▶ What is expected:
Check each line of the records for "right"; collect those that have it.

Source records

○ ○ ○ ○

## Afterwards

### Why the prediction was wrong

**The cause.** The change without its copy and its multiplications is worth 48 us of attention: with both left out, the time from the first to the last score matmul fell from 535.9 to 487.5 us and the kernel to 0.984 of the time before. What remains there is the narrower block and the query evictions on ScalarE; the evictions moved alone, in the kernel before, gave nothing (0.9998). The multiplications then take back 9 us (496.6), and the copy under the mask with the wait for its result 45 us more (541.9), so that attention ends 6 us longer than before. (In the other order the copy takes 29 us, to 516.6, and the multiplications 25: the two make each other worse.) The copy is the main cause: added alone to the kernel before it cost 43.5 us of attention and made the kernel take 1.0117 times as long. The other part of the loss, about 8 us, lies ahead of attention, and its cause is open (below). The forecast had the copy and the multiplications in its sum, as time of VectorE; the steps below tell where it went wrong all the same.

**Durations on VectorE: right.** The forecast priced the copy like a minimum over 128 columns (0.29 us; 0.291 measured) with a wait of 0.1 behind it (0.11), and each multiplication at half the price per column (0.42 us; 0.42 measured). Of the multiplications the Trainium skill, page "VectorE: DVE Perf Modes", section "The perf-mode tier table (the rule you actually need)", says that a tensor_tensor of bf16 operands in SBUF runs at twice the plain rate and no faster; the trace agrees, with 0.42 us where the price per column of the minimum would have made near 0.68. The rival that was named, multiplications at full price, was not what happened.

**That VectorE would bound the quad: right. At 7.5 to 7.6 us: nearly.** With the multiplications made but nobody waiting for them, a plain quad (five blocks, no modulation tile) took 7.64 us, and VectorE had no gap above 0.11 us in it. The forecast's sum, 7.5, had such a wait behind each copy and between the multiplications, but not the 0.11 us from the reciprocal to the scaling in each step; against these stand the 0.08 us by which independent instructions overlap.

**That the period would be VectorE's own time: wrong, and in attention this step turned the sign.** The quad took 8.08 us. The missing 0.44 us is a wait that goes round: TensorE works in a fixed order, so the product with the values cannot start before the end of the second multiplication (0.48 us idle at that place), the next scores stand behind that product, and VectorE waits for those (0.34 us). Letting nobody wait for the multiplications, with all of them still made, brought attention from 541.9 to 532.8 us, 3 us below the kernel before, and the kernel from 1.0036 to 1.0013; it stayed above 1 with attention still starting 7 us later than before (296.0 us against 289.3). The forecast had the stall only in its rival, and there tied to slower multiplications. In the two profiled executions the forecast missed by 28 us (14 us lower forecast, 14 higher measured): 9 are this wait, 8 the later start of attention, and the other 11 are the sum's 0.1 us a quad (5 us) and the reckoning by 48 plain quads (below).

○ ○ ○ ○

▶ Solution:
**Durations on VectorE: right.** The forecast priced the copy like a minimum over 128 columns (0.29 us; 0.291 measured) with a wait of 0.1 behind it (0.11), and each multiplication at half the price per column (0.42 us; 0.42 measured). Of the multiplications the Trainium skill, page "VectorE: DVE Perf Modes", section "The perf-mode tier table (the rule you actually need)", says that a tensor_tensor of bf16 operands in SBUF runs at twice the plain rate and no faster; the trace agrees, with 0.42 us where the price per column of the minimum would have made near 0.68. The rival that was named, multiplications at full price, was not what happened.
**That VectorE would bound the quad: right. At 7.5 to 7.6 us: nearly.** With the multiplications made but nobody waiting for them, a plain quad (five blocks, no modulation tile) took 7.64 us, and VectorE had no gap above 0.11 us in it. The forecast's sum, 7.5, had such a wait behind each copy and between the multiplications, but not the 0.11 us from the reciprocal to the scaling in each step; against these stand the 0.08 us by which independent instructions overlap.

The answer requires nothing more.